MÖBEL-TOUREN UND HEINRICH-VORTRAG

Zum neuen „Möbel des Jahres“ bietet der Museumsverein Sonderführungen mit Museumspädagogin Marianne Bopp und Historiker Rüdiger Kraatz an. Der erste Rundgang ist an diesem Sonntag, 26. Februar, um 16 Uhr im Museum, Frankfurter Straße 21. Danach sind die Touren bis einschließlich November an jedem dritten Sonntag im Monat zu dieser Zeit geplant. Die Teilnahme kostet 5 Euro.
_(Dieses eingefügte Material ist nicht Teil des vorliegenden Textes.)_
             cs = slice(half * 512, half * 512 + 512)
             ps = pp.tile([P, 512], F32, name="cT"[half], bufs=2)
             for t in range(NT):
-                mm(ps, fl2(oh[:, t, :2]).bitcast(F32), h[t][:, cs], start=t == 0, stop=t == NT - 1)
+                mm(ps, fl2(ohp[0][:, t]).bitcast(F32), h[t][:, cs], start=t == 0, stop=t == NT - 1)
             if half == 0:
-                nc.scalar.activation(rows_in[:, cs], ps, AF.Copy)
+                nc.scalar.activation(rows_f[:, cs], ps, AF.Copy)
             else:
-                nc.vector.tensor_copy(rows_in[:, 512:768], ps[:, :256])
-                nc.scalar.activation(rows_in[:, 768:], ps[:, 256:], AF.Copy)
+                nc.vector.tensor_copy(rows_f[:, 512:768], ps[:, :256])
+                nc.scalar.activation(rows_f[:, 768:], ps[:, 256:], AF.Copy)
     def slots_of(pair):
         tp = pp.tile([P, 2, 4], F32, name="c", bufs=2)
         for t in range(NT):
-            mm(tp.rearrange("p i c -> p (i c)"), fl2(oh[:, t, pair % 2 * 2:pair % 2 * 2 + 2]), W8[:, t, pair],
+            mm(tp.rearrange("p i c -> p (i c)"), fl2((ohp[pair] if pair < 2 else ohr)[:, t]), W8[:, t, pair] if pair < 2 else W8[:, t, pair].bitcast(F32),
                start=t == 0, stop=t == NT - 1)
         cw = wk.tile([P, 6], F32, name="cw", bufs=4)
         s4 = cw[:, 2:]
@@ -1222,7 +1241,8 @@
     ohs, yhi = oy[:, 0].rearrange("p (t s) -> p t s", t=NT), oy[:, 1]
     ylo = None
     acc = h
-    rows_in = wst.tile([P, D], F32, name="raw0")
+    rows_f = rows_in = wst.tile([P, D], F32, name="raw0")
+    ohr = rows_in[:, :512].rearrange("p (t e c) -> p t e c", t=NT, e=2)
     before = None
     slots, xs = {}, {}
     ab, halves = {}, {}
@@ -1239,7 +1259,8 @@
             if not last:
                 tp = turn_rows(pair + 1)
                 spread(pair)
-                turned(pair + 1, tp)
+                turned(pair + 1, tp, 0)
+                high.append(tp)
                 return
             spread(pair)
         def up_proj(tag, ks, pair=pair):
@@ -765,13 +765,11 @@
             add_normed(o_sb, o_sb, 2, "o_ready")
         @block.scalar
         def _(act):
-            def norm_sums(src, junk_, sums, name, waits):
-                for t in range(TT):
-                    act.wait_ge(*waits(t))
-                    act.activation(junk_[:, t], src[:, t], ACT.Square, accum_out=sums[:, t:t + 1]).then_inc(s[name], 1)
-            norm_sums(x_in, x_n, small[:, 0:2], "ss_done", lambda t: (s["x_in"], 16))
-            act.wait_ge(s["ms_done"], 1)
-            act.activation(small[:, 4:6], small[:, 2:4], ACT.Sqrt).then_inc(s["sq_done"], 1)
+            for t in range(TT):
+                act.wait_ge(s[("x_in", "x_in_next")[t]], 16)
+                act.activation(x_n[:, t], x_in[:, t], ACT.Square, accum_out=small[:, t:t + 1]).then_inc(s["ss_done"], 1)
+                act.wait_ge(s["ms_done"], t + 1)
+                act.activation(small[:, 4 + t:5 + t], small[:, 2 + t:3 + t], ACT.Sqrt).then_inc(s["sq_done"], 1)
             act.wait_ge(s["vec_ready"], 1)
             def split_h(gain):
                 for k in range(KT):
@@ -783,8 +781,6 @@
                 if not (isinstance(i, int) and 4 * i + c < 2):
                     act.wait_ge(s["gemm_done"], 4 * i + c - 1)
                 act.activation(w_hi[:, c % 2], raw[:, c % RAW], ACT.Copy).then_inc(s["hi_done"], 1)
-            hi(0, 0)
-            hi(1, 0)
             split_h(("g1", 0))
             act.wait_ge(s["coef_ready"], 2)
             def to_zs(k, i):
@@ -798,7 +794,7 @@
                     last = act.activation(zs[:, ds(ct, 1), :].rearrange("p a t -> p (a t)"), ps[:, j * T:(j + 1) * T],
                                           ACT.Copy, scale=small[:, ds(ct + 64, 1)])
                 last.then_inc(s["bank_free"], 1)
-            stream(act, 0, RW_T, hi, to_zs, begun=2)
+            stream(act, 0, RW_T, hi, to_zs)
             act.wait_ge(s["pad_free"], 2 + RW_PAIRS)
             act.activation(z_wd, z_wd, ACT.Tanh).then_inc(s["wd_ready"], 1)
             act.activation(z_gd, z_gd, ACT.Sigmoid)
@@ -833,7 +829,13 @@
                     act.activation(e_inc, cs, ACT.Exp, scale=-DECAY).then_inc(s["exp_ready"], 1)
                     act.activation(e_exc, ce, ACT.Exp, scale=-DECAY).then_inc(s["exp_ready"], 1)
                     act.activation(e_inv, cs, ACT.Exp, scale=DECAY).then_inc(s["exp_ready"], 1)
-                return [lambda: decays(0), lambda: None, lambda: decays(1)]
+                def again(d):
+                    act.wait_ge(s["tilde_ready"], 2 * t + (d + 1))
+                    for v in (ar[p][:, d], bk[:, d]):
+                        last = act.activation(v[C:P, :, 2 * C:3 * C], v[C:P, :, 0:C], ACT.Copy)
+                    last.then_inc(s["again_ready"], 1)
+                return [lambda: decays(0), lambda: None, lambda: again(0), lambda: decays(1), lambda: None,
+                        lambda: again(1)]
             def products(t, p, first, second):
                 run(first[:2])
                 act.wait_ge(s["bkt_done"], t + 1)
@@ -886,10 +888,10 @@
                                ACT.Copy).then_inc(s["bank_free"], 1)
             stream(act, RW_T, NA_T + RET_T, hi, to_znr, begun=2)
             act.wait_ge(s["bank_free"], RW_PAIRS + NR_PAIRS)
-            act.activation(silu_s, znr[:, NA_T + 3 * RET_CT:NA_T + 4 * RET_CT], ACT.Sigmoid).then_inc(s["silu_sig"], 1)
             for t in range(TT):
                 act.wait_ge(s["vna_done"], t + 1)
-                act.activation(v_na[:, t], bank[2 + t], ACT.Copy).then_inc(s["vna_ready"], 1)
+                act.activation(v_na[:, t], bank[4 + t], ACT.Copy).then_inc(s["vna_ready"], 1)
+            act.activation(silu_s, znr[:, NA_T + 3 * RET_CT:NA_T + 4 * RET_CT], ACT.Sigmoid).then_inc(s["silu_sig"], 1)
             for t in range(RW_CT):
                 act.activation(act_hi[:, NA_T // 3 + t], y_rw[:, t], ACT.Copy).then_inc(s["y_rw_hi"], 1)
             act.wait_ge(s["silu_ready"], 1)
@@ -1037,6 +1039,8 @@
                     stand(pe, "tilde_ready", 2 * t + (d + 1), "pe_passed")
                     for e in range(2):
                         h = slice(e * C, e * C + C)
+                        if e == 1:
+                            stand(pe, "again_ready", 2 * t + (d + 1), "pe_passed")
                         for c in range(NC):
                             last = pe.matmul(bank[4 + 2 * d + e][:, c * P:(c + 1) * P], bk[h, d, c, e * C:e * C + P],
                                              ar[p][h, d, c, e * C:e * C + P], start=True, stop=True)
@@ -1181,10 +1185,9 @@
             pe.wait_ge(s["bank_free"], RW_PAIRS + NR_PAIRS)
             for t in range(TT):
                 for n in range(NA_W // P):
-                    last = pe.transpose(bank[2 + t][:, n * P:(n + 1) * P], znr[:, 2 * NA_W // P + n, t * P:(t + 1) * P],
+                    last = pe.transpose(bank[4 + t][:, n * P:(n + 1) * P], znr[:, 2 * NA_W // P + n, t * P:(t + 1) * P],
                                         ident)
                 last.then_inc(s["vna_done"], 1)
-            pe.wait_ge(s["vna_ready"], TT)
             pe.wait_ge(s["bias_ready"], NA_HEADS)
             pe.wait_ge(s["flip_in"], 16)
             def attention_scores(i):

Passend zum Thema wird es auch einen Bildvortrag über Heinrich von Gagern von Frank Möller, der seine Habilitationsschrift über ihn verfasst hat, am Mittwoch, 22. März, um 19 Uhr im Rathaus geben (Eintritt frei). wein

Es handelt sich um ein besonderes Stück, wie Kulturamtsleiterin Beate Matuschek betont. Benannt ist die Stilrichtung nach dem französischen Bürgerkönig Louis Philippe, in dessen Regierungszeit (1830 bis 1849) Elemente des Rokoko auflebten. Was in Frankreich „en vogue“ war, sei schnell in ganz Europa angesagt gewesen, so Matuschek. Mehr noch: Was die Adligen hatten, wollte sich bald das Bürgertum zulegen. Geholfen haben die Hersteller, denn auch das Sofa besteht aus einigen Einzelteilen. Dadurch war eine Mengenfertigung möglich, die erschwinglicher war, erläutert Matuschek.

Bei den Gagern standen das Sofa und die Stühle vermutlich in einem Salon - eine typische Entwicklung. Zu Themen wie Literatur oder Musik und in der Familie wurden sie Treffpunkte. „Ein Salon war eine Bühne fürs Bürgertum“, sagt Matuschek. Auch das „Möbel des Jahres“ hat die schwungvollen Rückenlehnen, Veluten und Rosetten.

Stadtarchivar Julian Wirth hat bereits im Jahrbuch des Main-Taunus-Kreises die Geschichte des Hofguts zwischen 1852 und dessen Ende 1914 erforscht. Er habe zwar dabei keinen Nachweis auf das Sofa gefunden, aber eine historische Lücke schließen können. Für das Dorf Hornau mit damals 300 Bürgern sei das Gut damals „ganz zentral gewesen“, sagt Wirth - auch als Arbeitgeber. So weit, wie damals eine Metzger-Witwe Anthes wolle er aber nicht gehen. Sie habe immer von einem „Schloss Hornau“ gesprochen, was ihr später sogar untersagt worden sei.